Вот эти-то минуты, даже мгновения, когда она стояла, закрыв глаза, — казалось мне, что эти мгновения должны были врезаться и остаться в душе ее так сильно, как это было, например, у Достоевского. Мне почему-то больше всего вспоминался Достоевский. Наверное, потому, что, как никто другой, он отразил эти последние мгновения перед расстрелом, когда он сам стоял на Семеновском плацу на эшафоте и впоследствии снова и снова возвращался к своей казни. В том же «Идиоте», когда он описывал казнь расстрелянием и казнь на гильотине, и как самую ужасную муку эти последние минуты — когда всякая надежда отнята и знаешь, что человеком больше не будешь наверно.
Но тут у Клавдии Вилор ничего похожего не было. Муки ее жизни были сильнее ужаса перед смертью. Смерть была бы прекращением боли. Стоя перед шурфом, Клава просто ждала того, к чему давно приготовилась. Она ждала смерти, как ждут снотворного. И Клава не то чтобы была разочарована, — нет, но не испытывала никакой радости от избавления и так же равнодушно, а может быть, даже с тоской перед новыми муками стала по приказу одеваться вместе с другими и снова последовала в гестапо.
Выяснилось, что их, оставшихся, возили к шурфу для запугивания. Но лично для нее никакого запугивания уже не могло существовать. Ее доставили в бывшую гостиницу «Донбасс», стали угощать яблоками, грушами, поставили перед ней вареную курицу и предложили подписать признание, что она пошла в армию по принуждению большевиков, которые вынуждены использовать женщин. А потом надо будет выступать перед военнопленными, рассказать им, что хотела перейти к немцам.
Психологический эффект, конечно, получился, но обратный, — она вскочила, проклиная их за то, что они ее не расстреляли.
— Когда вы меня расстреляете?! — кричала она. — Гады! Мучители, расстреляйте меня скорее… стреляйте же!
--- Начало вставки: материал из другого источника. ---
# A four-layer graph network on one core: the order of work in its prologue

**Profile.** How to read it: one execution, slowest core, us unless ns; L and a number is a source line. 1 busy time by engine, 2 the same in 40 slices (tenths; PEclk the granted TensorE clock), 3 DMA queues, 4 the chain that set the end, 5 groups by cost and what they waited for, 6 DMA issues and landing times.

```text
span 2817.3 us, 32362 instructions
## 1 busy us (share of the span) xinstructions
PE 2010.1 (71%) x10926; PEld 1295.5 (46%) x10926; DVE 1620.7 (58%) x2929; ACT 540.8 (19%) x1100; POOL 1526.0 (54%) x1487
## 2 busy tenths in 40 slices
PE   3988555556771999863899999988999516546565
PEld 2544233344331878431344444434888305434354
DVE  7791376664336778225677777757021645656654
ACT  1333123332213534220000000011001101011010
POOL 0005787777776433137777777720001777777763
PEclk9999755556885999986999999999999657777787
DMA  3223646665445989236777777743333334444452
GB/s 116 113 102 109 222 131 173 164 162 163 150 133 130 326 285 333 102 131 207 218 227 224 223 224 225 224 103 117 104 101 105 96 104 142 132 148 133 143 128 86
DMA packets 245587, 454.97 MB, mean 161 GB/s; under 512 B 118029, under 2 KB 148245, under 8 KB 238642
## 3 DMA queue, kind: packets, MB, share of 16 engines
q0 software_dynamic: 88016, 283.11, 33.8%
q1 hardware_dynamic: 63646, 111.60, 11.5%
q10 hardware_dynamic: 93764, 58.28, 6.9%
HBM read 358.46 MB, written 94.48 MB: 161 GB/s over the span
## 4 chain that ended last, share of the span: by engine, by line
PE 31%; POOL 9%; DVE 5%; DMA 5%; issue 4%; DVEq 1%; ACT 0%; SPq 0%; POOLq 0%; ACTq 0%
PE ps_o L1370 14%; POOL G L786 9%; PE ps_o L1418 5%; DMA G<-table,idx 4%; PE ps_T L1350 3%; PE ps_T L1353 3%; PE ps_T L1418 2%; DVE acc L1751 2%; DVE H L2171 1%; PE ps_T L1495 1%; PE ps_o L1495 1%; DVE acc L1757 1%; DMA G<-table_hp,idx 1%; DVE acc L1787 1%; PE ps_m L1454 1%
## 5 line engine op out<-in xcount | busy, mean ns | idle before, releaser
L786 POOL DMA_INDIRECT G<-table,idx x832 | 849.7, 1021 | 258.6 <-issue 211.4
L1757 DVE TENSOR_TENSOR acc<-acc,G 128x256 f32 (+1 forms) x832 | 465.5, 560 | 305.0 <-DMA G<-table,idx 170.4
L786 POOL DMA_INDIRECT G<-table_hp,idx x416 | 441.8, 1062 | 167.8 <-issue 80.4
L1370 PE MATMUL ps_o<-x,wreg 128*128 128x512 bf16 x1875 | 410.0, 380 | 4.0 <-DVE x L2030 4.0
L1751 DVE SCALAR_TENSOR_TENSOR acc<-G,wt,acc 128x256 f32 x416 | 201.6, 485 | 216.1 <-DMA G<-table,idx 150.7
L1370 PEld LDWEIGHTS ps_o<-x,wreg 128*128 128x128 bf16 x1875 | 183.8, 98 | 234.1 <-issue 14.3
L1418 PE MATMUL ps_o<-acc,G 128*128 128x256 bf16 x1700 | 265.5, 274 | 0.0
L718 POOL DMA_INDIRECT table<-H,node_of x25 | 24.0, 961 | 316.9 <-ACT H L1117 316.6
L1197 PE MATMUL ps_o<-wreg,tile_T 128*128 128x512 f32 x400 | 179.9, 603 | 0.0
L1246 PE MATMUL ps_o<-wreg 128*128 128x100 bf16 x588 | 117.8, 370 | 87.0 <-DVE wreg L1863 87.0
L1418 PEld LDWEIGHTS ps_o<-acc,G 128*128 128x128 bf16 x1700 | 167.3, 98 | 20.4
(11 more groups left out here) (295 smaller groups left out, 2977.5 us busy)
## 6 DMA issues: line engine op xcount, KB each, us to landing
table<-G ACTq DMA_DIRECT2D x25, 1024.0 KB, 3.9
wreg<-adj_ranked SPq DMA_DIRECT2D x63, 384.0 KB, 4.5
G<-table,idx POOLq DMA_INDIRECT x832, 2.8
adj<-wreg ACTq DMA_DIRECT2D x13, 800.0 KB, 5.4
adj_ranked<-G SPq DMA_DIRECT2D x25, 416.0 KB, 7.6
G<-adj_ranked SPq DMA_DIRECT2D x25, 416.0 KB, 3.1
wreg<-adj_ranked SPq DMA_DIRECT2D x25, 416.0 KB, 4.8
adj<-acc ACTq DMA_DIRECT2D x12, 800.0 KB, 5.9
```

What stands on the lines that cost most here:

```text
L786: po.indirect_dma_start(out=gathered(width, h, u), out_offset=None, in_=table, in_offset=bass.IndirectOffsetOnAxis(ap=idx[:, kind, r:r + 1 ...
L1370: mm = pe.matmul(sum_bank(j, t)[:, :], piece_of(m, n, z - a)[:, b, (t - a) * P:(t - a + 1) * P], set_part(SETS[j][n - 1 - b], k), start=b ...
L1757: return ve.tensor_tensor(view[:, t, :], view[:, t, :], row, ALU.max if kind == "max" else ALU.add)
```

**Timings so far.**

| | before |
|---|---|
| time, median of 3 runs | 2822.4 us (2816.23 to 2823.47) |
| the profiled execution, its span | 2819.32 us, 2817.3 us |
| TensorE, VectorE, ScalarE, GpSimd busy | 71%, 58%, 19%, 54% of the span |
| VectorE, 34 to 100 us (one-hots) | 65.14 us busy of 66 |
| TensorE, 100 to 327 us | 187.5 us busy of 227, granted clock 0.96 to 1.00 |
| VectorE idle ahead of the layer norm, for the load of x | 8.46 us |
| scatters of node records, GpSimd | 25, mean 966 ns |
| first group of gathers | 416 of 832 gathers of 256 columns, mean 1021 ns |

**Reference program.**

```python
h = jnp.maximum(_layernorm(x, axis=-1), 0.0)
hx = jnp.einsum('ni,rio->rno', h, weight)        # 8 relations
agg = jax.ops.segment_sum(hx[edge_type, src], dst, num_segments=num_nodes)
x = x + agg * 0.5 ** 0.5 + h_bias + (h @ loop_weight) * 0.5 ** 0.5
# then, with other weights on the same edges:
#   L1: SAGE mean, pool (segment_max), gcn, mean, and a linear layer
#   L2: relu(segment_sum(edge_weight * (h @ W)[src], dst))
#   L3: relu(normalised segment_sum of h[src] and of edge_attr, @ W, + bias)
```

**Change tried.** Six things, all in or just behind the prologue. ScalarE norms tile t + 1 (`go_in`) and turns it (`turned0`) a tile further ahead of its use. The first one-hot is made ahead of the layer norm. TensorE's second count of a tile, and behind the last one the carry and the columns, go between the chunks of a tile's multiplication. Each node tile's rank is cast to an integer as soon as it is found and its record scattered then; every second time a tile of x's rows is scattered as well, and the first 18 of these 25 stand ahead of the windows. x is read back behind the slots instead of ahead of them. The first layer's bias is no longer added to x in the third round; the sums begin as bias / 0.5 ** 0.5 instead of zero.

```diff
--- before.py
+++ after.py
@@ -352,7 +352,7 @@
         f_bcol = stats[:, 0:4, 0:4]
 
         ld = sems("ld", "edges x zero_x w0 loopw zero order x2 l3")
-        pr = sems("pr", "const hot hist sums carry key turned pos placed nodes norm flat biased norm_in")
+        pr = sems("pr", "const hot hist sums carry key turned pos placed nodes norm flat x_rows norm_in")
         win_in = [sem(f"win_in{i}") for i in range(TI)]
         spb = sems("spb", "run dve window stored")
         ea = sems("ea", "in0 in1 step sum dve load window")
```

Через несколько часов, избитая, она очутилась в одиночной камере. С этой минуты, в любое время дня и ночи, дверь открывалась, и немецкие офицеры из командировок, из госпиталей, а то и просто с гулянья заходили посмотреть на редкий экземпляр: женщину-комиссара. Они останавливались в дверях и обсуждали ее, разглядывали.
5
Жизнь человеческую можно изображать как перечень бед, невзгод, несчастий. У каждого они есть, есть всегда, и составляют свою непрерывную цепь. Впрочем, так же, как существует и своя цепь радостей, любви, счастья.